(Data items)
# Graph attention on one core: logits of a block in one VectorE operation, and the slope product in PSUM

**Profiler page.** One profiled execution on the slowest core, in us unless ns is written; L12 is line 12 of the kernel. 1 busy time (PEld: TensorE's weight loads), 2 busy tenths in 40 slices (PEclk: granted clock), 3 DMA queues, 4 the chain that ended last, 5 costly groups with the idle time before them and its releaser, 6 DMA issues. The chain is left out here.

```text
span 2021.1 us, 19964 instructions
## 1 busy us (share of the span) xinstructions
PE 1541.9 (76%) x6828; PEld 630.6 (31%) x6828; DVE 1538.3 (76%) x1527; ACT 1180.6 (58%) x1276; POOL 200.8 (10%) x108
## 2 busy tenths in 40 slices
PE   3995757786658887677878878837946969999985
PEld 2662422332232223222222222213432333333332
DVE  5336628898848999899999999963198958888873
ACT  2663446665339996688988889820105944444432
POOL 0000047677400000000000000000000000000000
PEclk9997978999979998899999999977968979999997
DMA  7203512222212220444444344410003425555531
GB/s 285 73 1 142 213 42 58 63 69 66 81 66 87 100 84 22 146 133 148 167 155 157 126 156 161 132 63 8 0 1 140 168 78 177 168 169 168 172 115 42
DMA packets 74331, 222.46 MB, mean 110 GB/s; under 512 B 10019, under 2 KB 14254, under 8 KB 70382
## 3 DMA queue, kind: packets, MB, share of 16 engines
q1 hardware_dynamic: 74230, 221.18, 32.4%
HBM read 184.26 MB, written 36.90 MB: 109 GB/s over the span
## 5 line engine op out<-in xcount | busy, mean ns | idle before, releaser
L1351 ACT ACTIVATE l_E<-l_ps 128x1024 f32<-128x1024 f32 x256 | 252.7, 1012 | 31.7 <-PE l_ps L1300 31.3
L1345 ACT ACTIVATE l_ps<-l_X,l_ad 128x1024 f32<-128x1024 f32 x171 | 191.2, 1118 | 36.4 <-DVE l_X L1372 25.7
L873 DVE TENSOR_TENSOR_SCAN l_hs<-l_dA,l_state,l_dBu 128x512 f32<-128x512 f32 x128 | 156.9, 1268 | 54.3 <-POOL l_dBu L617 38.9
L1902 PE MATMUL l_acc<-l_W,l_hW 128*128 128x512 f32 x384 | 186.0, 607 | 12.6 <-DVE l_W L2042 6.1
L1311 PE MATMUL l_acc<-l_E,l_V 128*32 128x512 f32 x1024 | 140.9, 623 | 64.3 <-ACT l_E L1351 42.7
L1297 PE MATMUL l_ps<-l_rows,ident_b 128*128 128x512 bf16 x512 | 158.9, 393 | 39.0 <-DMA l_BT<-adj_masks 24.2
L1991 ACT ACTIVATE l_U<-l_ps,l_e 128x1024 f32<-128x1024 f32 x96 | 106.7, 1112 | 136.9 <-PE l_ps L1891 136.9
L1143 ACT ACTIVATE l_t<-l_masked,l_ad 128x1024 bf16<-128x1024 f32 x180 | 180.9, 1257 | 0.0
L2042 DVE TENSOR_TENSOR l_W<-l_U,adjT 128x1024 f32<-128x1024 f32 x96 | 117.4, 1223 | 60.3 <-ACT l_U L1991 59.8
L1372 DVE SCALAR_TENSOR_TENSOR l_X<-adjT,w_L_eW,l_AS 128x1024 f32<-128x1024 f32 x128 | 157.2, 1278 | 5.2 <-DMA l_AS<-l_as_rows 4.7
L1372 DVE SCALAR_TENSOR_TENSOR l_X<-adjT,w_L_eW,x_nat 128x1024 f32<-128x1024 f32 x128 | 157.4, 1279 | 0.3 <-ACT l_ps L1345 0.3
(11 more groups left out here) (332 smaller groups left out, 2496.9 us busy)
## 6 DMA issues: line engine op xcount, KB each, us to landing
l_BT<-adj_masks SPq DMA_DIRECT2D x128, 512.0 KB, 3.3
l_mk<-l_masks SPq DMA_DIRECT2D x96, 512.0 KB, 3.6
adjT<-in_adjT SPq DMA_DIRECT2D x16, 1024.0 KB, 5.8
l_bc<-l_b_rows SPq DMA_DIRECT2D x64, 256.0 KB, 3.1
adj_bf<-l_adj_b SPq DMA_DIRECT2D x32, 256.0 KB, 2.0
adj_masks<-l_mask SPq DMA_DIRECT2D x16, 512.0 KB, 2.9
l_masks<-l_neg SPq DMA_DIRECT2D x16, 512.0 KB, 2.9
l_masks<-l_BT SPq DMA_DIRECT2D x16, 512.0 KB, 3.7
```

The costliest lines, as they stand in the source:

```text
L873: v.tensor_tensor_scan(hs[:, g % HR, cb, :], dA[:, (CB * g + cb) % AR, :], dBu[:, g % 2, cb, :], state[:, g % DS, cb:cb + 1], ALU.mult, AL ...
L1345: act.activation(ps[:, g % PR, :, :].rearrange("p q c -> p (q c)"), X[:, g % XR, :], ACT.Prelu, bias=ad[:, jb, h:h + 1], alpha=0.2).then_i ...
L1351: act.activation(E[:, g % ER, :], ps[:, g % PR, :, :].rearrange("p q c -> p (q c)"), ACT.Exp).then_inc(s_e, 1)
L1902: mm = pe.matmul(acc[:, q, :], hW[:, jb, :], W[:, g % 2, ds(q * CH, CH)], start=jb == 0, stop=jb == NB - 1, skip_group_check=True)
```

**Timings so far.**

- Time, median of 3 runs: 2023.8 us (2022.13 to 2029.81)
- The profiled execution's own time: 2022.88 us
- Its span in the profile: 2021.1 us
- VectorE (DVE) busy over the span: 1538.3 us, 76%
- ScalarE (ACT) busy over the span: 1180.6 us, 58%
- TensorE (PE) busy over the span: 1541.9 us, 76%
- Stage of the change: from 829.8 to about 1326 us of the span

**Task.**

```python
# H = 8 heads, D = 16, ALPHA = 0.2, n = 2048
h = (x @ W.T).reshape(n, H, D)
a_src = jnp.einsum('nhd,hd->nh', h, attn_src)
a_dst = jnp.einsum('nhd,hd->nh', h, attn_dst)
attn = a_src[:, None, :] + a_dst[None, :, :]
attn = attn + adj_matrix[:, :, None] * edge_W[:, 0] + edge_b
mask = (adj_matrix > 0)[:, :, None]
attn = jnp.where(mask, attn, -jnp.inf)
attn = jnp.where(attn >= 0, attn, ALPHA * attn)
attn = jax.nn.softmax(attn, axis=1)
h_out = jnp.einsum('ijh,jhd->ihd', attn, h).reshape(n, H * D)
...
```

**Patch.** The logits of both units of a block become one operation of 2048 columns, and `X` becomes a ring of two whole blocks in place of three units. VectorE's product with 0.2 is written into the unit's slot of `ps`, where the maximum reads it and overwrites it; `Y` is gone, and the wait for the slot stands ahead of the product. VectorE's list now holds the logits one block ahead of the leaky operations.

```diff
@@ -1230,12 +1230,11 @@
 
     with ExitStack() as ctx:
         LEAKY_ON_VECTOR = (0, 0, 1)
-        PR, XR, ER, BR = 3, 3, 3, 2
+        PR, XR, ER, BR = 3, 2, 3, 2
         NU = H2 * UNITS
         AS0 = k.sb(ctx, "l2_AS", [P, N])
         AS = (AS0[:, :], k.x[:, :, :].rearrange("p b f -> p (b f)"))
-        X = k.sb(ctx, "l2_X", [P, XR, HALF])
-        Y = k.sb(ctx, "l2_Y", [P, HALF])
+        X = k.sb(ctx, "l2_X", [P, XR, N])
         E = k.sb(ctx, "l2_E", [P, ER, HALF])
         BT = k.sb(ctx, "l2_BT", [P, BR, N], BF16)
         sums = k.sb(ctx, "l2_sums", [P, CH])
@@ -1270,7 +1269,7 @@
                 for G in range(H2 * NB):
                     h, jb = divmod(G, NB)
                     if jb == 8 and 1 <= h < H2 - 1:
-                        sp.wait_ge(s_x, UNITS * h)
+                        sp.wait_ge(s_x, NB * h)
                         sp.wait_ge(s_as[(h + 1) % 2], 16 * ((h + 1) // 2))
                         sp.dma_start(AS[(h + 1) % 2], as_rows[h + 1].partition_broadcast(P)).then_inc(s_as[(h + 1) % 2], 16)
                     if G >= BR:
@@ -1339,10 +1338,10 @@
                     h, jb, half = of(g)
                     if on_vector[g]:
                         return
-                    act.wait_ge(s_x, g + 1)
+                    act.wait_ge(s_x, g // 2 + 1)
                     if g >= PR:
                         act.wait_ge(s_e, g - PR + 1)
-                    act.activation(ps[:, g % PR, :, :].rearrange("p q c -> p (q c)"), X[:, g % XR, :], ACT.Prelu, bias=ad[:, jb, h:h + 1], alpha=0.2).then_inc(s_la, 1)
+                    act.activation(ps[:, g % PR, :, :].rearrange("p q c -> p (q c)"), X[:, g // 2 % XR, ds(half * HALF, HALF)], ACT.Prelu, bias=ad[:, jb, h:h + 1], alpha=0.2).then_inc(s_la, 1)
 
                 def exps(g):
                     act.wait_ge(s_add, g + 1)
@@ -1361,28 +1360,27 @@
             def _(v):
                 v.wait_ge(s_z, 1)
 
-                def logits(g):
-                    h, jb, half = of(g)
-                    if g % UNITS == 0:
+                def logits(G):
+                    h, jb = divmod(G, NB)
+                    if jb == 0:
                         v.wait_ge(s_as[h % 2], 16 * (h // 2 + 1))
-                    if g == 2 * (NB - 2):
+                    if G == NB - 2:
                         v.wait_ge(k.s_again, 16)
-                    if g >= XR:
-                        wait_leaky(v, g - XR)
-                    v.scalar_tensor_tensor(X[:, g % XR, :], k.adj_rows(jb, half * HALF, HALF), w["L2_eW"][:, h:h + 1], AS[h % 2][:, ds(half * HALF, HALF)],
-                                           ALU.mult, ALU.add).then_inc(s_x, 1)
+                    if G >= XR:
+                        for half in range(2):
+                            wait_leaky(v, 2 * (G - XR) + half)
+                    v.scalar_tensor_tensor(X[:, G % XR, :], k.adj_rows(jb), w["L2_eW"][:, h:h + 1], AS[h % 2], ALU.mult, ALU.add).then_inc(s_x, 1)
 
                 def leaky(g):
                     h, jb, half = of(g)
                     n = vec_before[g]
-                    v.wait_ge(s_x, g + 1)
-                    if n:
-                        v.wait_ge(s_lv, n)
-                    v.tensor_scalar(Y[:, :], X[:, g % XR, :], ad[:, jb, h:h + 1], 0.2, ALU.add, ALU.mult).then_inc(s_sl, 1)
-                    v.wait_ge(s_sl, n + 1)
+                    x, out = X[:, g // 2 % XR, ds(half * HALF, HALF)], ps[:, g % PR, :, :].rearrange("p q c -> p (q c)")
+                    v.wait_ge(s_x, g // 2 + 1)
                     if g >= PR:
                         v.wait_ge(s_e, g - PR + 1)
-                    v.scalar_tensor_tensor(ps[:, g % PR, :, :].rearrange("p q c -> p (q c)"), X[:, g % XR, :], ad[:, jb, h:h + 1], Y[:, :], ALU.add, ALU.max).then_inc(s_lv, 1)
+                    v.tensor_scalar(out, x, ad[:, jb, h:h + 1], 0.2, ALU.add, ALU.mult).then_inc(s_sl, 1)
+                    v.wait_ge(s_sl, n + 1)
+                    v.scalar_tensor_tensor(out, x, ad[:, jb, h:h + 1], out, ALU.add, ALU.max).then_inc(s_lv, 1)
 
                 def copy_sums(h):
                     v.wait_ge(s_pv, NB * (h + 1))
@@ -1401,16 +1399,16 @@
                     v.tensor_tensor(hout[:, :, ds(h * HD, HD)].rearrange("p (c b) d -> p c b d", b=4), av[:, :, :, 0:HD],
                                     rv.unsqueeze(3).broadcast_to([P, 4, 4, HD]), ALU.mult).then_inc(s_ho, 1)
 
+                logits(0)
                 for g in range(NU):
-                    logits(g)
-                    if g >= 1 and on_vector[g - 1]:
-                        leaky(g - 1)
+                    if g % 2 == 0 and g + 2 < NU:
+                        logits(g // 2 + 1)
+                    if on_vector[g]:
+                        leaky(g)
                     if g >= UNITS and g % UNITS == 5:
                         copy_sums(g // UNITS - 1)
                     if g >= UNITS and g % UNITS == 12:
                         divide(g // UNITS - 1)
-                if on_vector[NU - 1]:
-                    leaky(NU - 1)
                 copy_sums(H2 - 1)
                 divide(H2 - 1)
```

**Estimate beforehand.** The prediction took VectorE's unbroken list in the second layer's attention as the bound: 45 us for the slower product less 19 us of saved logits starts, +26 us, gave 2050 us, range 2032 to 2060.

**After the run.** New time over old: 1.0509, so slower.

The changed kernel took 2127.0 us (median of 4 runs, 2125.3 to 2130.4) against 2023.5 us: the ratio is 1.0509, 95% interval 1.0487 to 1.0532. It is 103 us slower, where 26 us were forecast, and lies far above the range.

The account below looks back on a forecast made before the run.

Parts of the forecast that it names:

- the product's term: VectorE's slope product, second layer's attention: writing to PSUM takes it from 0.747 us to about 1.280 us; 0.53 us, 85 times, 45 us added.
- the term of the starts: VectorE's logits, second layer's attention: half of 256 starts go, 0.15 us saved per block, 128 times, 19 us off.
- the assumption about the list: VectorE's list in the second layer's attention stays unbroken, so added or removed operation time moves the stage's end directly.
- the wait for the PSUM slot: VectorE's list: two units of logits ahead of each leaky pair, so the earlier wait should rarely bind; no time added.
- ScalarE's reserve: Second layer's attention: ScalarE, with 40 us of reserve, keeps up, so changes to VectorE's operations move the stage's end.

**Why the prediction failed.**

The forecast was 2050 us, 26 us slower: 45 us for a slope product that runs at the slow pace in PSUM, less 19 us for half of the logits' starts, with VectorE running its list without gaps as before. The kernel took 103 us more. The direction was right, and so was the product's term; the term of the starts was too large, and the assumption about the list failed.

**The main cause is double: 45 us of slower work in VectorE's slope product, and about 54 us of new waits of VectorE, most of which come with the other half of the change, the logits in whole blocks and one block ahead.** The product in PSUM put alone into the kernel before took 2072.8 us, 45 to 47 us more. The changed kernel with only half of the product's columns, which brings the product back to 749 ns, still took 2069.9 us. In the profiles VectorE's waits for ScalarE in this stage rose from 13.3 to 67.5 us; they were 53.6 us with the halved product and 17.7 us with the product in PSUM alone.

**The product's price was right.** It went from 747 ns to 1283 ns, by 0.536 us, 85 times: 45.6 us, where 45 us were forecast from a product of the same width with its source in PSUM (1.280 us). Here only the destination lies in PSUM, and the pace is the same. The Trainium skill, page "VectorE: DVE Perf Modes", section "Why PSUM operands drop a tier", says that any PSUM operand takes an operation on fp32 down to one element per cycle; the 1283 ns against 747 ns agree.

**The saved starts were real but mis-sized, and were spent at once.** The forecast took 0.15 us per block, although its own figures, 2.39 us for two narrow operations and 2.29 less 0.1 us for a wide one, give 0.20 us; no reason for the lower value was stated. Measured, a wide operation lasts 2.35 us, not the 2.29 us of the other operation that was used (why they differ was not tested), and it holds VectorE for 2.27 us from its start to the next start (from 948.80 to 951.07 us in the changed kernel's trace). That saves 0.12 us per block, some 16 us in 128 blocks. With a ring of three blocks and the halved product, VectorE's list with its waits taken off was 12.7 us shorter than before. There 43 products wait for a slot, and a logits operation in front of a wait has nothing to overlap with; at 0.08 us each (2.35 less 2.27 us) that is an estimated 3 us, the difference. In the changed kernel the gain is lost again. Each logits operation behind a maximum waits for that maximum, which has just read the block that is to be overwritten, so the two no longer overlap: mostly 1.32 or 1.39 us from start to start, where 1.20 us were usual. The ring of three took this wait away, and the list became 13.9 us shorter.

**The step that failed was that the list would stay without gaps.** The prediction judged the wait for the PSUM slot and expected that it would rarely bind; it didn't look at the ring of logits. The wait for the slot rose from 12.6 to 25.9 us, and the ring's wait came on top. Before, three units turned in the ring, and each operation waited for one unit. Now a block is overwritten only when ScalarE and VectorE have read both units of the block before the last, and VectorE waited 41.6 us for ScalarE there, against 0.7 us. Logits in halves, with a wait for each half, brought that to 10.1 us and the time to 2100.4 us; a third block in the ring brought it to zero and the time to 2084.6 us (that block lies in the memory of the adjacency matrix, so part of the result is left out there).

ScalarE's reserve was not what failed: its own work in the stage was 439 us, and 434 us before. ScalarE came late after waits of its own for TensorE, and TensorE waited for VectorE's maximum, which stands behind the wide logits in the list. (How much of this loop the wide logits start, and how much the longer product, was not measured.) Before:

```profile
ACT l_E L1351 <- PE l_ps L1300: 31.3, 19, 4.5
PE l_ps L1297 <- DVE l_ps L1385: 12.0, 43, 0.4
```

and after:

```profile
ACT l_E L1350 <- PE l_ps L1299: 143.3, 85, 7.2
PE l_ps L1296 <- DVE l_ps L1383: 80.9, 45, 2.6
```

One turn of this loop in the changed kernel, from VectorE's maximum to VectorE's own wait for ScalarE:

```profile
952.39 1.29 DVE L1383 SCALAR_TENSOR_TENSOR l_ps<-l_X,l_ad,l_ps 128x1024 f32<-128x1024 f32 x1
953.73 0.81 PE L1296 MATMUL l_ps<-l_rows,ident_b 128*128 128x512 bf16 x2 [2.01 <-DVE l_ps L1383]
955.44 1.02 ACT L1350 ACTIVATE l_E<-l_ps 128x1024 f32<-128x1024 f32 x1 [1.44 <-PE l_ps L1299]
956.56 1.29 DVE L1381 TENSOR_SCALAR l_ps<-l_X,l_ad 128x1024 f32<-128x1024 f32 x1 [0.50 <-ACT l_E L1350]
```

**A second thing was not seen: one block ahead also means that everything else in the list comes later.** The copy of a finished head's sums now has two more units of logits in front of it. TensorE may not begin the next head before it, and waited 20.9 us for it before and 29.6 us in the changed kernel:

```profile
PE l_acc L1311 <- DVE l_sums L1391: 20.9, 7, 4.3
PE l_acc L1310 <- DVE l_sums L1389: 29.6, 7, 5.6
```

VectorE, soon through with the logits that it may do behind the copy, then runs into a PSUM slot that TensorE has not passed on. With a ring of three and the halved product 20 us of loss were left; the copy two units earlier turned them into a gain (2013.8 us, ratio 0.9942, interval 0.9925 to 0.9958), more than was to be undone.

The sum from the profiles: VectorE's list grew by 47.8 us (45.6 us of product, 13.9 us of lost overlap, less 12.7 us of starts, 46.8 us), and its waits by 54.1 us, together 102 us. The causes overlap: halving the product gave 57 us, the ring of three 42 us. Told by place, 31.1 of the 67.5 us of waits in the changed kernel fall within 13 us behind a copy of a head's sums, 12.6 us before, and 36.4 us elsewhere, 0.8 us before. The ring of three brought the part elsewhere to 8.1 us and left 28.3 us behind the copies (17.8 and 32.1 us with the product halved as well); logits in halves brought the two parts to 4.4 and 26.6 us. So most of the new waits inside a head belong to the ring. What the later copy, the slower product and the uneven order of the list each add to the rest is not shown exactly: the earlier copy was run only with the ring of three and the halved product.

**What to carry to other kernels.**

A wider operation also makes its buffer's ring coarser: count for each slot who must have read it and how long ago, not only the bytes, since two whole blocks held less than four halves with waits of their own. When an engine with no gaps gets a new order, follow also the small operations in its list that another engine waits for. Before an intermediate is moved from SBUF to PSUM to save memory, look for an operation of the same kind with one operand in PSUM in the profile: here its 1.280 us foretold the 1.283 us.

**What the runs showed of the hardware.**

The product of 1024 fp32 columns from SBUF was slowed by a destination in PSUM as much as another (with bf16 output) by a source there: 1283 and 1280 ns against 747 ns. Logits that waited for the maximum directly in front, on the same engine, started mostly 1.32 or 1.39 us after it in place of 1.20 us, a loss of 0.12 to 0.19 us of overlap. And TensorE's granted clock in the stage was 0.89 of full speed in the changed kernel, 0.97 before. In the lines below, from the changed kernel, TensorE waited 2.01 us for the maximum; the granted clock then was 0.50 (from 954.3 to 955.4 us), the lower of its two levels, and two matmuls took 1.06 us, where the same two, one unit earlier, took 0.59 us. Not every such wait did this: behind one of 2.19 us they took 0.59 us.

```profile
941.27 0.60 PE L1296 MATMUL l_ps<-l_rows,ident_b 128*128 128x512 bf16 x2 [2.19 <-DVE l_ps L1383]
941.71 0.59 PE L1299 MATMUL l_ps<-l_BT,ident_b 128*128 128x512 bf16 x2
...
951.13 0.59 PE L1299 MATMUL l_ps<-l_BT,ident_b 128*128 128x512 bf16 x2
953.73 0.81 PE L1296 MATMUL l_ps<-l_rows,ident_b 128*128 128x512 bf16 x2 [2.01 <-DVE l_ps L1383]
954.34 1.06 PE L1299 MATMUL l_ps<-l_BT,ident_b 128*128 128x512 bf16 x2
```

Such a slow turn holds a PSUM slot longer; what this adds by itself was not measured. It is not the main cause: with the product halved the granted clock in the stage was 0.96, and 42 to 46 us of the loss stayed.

| Activity |
Using the records above, list each line that includes "span".

| Answer box |
span 2021.1 us, 19964 instructions
## 1 busy us (share of the span) xinstructions
HBM read 184.26 MB, written 36.90 MB: 109 GB/s over the span
- Its span in the profile: 2021.1 us
- VectorE (DVE) busy over the span: 1538.3 us, 76%
- ScalarE (ACT) busy over the span: 1180.6 us, 58%
- TensorE (PE) busy over the span: 1541.9 us, 76%
- Stage of the change: from 829.8 to about 1326 us of the span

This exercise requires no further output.